:: Action item ::
Could you restate word for word every line of the records below, from the first one to the one holding "- SP's first"?

[Collection entries]
------------------------------------------------------------
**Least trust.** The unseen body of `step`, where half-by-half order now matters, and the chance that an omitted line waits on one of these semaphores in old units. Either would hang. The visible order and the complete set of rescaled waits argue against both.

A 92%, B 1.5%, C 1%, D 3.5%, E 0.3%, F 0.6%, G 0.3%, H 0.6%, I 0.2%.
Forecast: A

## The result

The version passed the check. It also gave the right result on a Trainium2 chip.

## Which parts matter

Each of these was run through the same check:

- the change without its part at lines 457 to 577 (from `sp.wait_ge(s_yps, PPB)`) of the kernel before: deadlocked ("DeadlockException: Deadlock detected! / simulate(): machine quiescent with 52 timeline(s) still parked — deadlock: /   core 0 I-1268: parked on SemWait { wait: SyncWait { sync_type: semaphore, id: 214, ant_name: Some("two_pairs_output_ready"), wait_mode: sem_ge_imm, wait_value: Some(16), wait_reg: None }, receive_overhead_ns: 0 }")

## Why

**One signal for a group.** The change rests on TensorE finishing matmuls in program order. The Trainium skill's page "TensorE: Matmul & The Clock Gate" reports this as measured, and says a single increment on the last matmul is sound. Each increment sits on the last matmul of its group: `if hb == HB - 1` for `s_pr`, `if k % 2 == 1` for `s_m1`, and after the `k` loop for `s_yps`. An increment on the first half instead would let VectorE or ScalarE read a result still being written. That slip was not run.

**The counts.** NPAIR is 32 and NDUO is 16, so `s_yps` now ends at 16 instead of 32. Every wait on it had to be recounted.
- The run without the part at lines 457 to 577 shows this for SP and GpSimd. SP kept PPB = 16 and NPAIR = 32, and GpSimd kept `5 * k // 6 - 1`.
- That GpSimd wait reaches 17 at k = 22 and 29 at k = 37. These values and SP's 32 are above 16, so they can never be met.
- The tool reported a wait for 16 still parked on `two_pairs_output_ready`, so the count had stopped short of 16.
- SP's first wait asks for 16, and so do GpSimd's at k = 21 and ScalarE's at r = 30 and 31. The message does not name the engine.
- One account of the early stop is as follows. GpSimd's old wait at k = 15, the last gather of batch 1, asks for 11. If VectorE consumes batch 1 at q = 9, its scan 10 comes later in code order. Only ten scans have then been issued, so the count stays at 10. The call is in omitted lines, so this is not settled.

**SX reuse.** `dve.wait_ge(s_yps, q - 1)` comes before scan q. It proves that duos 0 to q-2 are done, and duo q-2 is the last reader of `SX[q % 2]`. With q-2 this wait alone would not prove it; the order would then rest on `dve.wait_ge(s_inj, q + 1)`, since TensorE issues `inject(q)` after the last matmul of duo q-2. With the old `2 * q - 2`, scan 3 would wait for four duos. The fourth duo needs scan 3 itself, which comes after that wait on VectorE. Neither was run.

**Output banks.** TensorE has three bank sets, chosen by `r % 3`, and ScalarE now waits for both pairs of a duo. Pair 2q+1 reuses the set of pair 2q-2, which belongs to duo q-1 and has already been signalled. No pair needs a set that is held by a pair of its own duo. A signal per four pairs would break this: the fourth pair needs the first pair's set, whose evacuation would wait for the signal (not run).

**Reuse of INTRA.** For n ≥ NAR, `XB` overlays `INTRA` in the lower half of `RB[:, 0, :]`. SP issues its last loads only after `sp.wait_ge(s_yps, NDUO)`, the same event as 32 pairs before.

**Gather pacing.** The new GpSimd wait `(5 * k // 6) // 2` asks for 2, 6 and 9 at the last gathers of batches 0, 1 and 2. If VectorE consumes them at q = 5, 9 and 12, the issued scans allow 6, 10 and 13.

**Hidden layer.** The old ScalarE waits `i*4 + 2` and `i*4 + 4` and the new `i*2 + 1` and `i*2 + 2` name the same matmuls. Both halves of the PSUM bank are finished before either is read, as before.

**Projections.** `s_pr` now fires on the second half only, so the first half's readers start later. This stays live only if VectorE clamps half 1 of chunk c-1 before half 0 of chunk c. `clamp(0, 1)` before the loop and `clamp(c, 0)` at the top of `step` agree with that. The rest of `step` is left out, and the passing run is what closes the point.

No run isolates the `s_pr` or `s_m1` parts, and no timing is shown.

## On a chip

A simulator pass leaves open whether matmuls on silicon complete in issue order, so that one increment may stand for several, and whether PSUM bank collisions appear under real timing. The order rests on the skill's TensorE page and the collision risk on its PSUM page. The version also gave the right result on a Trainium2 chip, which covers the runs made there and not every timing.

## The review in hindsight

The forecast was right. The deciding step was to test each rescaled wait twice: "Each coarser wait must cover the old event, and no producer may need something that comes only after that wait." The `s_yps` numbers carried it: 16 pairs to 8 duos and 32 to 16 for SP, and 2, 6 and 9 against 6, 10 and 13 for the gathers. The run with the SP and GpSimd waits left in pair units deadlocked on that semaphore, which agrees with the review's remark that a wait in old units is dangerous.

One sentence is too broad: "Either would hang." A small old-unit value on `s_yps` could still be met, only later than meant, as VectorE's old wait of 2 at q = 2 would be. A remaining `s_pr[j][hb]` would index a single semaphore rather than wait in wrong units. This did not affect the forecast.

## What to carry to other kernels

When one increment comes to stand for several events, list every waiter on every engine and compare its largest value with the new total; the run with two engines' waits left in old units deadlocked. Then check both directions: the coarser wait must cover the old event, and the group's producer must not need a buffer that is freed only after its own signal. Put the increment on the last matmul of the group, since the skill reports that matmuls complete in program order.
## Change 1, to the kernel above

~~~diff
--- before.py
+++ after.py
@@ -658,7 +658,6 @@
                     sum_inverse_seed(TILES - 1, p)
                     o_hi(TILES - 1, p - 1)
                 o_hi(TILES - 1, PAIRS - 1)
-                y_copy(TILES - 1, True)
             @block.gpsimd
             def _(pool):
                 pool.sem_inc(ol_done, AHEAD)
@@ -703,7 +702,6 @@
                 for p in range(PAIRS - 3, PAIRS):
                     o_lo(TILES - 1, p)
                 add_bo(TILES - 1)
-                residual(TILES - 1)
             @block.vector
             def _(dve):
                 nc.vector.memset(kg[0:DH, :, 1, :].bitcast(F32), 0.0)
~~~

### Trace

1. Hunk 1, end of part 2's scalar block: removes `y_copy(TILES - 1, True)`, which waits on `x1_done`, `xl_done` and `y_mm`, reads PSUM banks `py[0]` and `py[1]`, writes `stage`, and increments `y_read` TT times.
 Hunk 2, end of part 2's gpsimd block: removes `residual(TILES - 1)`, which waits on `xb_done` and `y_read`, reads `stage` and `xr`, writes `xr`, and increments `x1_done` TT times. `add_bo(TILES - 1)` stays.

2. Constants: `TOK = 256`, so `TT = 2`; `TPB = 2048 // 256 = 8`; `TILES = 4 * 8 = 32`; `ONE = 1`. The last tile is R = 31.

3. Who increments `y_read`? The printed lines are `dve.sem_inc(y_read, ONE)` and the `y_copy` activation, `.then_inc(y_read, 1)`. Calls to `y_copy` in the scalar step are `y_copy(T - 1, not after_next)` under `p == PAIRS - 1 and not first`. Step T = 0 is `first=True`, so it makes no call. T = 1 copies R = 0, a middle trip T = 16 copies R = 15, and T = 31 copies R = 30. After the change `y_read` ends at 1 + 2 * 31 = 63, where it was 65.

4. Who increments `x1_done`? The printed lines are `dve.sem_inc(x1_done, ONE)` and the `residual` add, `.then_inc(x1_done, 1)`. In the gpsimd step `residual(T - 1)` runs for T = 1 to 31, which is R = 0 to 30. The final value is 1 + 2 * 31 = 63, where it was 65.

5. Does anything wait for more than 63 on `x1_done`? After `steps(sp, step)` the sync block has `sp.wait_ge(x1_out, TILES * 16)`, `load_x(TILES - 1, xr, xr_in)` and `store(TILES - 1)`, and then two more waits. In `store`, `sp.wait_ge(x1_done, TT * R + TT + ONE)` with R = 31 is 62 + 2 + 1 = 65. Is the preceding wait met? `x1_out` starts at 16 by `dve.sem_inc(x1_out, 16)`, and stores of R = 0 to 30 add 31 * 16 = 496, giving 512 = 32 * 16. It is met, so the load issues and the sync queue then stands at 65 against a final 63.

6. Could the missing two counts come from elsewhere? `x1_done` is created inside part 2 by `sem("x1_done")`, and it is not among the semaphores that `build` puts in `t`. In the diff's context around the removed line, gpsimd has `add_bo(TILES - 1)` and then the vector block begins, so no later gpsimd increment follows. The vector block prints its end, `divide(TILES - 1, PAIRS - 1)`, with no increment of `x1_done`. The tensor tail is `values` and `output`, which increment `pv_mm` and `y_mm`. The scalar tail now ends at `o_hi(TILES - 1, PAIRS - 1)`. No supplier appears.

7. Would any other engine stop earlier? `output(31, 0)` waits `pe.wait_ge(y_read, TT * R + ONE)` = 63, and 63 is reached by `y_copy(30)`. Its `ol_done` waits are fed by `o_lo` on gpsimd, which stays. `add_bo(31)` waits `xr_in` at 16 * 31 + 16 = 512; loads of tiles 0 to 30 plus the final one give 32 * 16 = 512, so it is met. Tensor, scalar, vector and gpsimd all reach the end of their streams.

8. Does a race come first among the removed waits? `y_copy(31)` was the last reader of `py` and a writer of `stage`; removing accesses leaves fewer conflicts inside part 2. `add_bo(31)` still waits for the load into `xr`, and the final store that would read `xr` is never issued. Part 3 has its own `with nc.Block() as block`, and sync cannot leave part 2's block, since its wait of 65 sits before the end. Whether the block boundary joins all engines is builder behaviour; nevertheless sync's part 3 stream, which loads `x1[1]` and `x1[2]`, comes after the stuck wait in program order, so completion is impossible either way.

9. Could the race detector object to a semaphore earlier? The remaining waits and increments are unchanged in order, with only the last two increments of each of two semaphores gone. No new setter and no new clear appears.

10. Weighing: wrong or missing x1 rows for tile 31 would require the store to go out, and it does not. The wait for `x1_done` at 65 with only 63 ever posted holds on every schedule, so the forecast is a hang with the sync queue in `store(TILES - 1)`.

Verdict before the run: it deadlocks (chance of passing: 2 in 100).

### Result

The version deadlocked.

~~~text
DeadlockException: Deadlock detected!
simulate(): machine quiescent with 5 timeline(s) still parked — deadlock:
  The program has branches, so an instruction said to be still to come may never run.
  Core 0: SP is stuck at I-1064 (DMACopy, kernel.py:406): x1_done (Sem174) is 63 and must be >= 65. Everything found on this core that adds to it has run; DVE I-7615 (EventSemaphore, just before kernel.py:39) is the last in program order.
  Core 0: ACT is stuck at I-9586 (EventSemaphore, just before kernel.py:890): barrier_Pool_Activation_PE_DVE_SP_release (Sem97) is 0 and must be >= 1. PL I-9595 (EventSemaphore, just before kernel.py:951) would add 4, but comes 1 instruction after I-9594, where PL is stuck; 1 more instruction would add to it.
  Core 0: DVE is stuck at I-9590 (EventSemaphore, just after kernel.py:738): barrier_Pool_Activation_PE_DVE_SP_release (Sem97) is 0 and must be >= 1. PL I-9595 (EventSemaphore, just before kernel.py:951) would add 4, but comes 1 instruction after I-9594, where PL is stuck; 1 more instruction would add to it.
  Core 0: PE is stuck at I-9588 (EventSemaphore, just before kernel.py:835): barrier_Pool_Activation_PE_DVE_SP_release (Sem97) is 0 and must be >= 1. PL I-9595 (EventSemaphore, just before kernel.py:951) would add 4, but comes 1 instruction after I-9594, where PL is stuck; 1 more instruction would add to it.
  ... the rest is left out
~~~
------------------------------------------------------------
:: Response to the exercise ::
**Least trust.** The unseen body of `step`, where half-by-half order now matters, and the chance that an omitted line waits on one of these semaphores in old units. Either would hang. The visible order and the complete set of rescaled waits argue against both.

A 92%, B 1.5%, C 1%, D 3.5%, E 0.3%, F 0.6%, G 0.3%, H 0.6%, I 0.2%.
Forecast: A

## The result

The version passed the check. It also gave the right result on a Trainium2 chip.

## Which parts matter

Each of these was run through the same check:

- the change without its part at lines 457 to 577 (from `sp.wait_ge(s_yps, PPB)`) of the kernel before: deadlocked ("DeadlockException: Deadlock detected! / simulate(): machine quiescent with 52 timeline(s) still parked — deadlock: /   core 0 I-1268: parked on SemWait { wait: SyncWait { sync_type: semaphore, id: 214, ant_name: Some("two_pairs_output_ready"), wait_mode: sem_ge_imm, wait_value: Some(16), wait_reg: None }, receive_overhead_ns: 0 }")

## Why

**One signal for a group.** The change rests on TensorE finishing matmuls in program order. The Trainium skill's page "TensorE: Matmul & The Clock Gate" reports this as measured, and says a single increment on the last matmul is sound. Each increment sits on the last matmul of its group: `if hb == HB - 1` for `s_pr`, `if k % 2 == 1` for `s_m1`, and after the `k` loop for `s_yps`. An increment on the first half instead would let VectorE or ScalarE read a result still being written. That slip was not run.

**The counts.** NPAIR is 32 and NDUO is 16, so `s_yps` now ends at 16 instead of 32. Every wait on it had to be recounted.
- The run without the part at lines 457 to 577 shows this for SP and GpSimd. SP kept PPB = 16 and NPAIR = 32, and GpSimd kept `5 * k // 6 - 1`.
- That GpSimd wait reaches 17 at k = 22 and 29 at k = 37. These values and SP's 32 are above 16, so they can never be met.
- The tool reported a wait for 16 still parked on `two_pairs_output_ready`, so the count had stopped short of 16.
- SP's first wait asks for 16, and so do GpSimd's at k = 21 and ScalarE's at r = 30 and 31. The message does not name the engine.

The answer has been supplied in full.